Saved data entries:
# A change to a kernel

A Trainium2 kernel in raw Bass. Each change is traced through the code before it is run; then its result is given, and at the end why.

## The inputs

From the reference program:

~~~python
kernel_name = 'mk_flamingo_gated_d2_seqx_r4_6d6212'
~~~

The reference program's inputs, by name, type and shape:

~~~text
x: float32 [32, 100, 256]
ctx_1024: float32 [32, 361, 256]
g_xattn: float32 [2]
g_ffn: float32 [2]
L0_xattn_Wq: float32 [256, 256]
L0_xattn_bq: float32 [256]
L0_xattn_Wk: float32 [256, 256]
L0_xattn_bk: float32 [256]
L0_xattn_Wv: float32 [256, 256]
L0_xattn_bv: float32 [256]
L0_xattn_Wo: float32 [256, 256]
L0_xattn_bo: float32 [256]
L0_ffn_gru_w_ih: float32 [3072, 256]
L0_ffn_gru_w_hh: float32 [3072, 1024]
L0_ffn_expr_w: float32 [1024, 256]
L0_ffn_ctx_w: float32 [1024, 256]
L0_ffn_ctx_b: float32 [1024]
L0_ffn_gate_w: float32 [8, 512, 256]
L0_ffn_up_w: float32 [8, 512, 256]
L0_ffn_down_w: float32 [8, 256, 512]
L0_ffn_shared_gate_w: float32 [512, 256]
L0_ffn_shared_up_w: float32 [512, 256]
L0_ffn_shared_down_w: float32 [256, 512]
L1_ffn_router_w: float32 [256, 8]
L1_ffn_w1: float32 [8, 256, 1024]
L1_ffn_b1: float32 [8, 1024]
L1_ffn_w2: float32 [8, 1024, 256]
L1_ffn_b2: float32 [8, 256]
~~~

__Aim of the task__. Starting with the line with "## The inputs" above and going on through the line with "L0_ffn_up_w: float32 [8, 512, 256]", transcribe every line exactly, both ends included, and add nothing.

__Task answer__.
## The inputs

From the reference program:

~~~python
kernel_name = 'mk_flamingo_gated_d2_seqx_r4_6d6212'
~~~

The reference program's inputs, by name, type and shape:

~~~text
x: float32 [32, 100, 256]
ctx_1024: float32 [32, 361, 256]
g_xattn: float32 [2]
g_ffn: float32 [2]
L0_xattn_Wq: float32 [256, 256]
L0_xattn_bq: float32 [256]
L0_xattn_Wk: float32 [256, 256]
L0_xattn_bk: float32 [256]
L0_xattn_Wv: float32 [256, 256]
L0_xattn_bv: float32 [256]
L0_xattn_Wo: float32 [256, 256]
L0_xattn_bo: float32 [256]
L0_ffn_gru_w_ih: float32 [3072, 256]
L0_ffn_gru_w_hh: float32 [3072, 1024]
L0_ffn_expr_w: float32 [1024, 256]
L0_ffn_ctx_w: float32 [1024, 256]
L0_ffn_ctx_b: float32 [1024]
L0_ffn_gate_w: float32 [8, 512, 256]
L0_ffn_up_w: float32 [8, 512, 256]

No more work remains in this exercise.